WHAT YOU ARE ASKED TO DO:
In the material below, find the line with "[0.995, 0.9975] |" and the line with "1005 | 1020 |", then output those two lines and every line between them, exactly.

PROVIDED ENTRIES:
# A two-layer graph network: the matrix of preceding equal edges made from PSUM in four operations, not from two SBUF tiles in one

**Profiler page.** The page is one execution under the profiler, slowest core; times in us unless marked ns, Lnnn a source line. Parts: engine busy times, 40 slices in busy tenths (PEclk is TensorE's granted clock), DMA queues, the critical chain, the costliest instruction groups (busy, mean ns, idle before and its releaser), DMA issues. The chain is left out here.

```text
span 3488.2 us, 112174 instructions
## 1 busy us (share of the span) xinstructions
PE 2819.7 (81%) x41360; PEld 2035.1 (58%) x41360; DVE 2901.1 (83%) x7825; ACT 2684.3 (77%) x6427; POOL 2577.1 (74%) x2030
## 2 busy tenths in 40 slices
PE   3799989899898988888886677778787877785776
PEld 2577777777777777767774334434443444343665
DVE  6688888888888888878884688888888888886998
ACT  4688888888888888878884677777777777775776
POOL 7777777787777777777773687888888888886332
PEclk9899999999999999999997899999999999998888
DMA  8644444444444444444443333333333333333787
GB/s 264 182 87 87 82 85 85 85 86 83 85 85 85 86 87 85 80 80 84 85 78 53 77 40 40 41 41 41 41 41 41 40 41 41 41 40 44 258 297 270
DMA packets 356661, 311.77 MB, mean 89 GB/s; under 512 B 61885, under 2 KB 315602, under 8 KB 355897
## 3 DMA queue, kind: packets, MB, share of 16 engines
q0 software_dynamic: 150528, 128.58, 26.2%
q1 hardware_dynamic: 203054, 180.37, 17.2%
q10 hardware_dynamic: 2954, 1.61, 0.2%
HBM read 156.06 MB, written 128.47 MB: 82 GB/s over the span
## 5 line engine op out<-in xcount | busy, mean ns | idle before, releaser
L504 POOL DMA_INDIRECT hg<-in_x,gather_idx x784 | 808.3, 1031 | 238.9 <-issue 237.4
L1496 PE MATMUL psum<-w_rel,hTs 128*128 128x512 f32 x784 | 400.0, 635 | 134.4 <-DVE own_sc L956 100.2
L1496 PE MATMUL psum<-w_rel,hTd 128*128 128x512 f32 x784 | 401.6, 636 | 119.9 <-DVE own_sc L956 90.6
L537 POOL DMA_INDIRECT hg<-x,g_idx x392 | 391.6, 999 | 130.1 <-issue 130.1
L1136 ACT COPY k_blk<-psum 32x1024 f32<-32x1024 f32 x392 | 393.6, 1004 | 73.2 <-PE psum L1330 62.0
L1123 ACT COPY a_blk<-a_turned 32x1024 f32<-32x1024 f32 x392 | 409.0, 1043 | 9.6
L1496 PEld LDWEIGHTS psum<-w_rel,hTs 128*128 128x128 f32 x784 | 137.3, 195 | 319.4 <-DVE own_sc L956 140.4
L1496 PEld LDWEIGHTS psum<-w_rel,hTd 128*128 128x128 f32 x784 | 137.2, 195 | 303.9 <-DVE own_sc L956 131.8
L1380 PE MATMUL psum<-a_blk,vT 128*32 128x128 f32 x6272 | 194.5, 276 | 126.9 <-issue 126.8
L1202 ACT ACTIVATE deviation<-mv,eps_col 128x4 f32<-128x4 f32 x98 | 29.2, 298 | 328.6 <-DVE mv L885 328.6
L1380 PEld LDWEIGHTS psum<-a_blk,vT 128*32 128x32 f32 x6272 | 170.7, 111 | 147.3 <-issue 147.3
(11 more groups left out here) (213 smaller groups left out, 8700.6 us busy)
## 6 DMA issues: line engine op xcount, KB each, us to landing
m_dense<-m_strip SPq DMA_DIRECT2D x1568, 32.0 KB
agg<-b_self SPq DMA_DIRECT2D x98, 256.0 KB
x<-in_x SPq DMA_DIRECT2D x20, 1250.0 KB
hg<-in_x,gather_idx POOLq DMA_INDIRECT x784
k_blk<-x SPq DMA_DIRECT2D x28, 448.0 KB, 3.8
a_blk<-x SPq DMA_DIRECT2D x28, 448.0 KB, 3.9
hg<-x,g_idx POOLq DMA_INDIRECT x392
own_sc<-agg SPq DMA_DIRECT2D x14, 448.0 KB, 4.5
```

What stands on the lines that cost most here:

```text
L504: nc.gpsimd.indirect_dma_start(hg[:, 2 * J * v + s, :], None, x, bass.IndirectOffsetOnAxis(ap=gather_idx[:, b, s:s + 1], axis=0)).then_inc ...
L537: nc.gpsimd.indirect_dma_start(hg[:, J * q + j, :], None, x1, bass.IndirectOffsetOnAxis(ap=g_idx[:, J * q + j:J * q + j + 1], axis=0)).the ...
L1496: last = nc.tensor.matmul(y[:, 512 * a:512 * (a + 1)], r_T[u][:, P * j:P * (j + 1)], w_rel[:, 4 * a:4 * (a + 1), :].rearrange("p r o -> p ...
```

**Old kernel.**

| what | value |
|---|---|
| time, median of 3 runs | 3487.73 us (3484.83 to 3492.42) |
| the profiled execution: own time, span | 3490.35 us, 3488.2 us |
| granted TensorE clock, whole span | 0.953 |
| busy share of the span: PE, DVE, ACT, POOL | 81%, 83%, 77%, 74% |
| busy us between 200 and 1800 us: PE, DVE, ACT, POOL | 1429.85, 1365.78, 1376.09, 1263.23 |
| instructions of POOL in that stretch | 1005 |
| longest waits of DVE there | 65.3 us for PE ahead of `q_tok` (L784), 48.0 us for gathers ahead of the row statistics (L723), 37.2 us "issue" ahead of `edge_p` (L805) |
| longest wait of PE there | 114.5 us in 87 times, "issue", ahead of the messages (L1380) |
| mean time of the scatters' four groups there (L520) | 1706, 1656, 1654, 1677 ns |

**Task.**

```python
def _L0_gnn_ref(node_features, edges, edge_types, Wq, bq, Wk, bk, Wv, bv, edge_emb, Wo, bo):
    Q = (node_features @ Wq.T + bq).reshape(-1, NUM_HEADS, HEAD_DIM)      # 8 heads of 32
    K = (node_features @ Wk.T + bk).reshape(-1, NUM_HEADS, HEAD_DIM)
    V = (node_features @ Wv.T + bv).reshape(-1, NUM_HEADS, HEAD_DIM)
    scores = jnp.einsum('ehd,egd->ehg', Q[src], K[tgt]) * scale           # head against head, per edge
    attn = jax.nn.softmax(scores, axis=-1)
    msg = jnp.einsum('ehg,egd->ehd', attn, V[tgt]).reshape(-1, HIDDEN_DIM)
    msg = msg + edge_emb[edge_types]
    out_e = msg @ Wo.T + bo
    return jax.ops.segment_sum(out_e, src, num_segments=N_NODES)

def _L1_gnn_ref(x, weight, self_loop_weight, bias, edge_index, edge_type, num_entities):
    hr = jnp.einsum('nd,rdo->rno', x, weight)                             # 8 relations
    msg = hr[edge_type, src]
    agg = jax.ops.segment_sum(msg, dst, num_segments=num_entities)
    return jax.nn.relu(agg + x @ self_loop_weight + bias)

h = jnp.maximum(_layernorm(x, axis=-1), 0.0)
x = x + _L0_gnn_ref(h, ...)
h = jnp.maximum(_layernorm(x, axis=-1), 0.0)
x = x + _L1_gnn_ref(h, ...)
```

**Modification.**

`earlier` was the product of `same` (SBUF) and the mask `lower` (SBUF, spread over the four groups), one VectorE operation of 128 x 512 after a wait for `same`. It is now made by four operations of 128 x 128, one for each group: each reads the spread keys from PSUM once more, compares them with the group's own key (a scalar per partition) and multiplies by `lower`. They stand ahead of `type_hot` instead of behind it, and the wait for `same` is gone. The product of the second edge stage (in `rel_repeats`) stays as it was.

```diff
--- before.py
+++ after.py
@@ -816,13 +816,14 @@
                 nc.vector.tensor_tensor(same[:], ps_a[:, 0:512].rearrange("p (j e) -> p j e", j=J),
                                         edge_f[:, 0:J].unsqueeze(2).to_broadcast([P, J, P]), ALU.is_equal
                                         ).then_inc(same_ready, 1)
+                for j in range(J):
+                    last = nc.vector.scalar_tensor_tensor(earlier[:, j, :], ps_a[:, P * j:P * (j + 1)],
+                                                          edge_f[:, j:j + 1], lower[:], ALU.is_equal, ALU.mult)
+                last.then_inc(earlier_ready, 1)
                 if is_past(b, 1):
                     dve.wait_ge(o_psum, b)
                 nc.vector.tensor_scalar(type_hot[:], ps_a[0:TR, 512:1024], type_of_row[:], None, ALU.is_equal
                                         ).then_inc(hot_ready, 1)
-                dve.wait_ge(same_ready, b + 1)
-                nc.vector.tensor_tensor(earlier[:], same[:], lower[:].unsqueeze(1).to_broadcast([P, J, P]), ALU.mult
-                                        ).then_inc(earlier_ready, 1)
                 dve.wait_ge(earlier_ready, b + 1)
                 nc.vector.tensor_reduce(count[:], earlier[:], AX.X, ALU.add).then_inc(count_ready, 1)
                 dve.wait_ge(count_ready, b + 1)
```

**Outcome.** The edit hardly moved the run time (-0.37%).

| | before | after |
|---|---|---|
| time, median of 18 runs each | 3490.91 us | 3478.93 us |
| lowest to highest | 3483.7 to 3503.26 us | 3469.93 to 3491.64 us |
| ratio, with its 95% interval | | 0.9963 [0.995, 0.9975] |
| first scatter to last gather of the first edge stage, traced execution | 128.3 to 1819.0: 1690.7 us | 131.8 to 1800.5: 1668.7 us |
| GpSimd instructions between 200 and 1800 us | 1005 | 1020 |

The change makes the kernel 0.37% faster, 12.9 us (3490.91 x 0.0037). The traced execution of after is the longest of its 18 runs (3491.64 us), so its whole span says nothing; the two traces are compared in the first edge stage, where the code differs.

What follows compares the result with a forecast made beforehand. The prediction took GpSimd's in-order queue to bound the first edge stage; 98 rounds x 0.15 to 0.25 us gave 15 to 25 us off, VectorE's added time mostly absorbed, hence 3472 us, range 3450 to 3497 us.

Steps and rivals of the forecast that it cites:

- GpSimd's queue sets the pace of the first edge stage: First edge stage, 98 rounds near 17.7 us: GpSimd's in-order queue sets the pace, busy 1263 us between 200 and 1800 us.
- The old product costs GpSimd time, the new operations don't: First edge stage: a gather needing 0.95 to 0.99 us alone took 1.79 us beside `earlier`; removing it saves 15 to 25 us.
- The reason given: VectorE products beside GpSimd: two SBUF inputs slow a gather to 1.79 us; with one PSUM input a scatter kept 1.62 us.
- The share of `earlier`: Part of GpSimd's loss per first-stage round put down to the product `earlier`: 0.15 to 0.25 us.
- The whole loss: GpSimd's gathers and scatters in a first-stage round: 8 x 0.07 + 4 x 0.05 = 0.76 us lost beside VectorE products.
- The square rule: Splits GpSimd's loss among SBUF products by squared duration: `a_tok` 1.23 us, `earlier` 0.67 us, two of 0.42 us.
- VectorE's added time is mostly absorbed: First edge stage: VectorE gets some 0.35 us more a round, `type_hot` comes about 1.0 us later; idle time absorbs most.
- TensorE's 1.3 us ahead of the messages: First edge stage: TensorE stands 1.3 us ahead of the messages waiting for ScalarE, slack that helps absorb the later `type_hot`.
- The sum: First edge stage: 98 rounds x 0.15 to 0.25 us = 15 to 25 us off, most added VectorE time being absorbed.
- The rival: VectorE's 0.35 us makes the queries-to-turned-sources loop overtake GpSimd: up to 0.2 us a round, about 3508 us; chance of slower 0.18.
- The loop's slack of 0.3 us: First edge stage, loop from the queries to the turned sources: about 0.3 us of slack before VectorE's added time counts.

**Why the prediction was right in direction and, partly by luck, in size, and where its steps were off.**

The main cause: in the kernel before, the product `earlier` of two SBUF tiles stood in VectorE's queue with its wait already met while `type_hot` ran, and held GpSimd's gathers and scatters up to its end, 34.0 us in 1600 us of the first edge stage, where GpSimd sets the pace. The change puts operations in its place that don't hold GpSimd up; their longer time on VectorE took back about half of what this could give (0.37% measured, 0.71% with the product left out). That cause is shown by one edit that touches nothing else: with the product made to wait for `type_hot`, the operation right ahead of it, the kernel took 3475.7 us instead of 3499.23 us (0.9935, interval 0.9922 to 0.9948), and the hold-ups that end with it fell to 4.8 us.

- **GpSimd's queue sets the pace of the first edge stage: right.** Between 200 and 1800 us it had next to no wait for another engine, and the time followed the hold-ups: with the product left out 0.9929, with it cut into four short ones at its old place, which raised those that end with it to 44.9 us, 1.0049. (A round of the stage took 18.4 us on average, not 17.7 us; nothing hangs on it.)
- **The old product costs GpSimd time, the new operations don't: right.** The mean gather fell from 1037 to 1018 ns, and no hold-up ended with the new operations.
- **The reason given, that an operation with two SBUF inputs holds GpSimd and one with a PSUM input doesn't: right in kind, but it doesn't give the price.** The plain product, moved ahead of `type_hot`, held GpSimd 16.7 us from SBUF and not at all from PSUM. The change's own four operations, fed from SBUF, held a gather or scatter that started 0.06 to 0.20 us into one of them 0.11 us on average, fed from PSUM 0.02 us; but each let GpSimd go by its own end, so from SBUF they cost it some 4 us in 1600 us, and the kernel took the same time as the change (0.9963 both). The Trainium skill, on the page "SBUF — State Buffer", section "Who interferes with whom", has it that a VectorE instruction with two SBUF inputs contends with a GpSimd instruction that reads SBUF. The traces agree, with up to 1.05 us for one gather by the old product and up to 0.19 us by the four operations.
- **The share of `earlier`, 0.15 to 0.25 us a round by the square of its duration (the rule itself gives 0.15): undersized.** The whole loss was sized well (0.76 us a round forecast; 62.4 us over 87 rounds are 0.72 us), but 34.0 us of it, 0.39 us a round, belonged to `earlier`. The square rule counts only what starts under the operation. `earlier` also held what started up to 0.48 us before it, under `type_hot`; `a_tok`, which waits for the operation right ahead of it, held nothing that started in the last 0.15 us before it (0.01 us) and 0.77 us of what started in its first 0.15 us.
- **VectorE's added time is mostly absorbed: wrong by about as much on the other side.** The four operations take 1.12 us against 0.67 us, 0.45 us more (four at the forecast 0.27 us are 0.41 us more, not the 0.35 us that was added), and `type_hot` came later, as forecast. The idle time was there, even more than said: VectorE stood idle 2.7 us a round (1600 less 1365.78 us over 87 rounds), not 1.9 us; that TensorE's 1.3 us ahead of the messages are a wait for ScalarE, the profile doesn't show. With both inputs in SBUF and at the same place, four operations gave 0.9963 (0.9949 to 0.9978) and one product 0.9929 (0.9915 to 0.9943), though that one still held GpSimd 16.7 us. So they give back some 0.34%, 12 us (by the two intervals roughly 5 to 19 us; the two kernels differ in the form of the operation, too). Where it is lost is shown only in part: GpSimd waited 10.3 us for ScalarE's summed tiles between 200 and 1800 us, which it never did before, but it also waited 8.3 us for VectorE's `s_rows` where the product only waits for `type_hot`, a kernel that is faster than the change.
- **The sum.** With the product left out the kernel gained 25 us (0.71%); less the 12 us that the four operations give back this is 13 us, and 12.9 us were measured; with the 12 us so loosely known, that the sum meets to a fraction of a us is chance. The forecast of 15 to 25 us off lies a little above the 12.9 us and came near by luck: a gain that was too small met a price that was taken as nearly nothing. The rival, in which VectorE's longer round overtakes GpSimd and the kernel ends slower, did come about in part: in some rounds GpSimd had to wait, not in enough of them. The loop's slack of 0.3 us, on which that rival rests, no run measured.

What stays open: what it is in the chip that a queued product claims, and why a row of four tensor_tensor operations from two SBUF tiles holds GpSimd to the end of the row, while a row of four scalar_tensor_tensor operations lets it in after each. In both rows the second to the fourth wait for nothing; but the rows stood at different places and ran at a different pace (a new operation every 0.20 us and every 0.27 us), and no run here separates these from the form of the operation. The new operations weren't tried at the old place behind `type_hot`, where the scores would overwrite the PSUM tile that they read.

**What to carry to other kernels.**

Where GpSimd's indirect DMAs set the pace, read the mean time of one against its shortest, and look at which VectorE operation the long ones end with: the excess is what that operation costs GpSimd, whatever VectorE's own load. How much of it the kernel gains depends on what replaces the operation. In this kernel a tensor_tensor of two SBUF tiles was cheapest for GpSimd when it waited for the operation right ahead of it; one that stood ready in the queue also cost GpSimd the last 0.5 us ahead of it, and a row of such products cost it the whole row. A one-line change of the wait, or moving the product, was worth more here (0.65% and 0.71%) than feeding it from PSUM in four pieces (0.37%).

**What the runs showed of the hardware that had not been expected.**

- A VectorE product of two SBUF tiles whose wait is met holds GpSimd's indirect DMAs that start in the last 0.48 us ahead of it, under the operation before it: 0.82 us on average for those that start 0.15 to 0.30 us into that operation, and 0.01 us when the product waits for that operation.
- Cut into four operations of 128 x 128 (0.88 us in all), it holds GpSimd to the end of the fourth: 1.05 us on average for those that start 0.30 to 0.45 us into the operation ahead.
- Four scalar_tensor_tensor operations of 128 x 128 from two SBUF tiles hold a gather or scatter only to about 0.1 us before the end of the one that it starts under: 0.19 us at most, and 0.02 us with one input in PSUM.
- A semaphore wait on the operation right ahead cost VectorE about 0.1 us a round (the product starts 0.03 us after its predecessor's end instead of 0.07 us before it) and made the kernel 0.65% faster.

TASK ANSWER:
| ratio, with its 95% interval | | 0.9963 [0.995, 0.9975] |
| first scatter to last gather of the first edge stage, traced execution | 128.3 to 1819.0: 1690.7 us | 131.8 to 1800.5: 1668.7 us |
| GpSimd instructions between 200 and 1800 us | 1005 | 1020 |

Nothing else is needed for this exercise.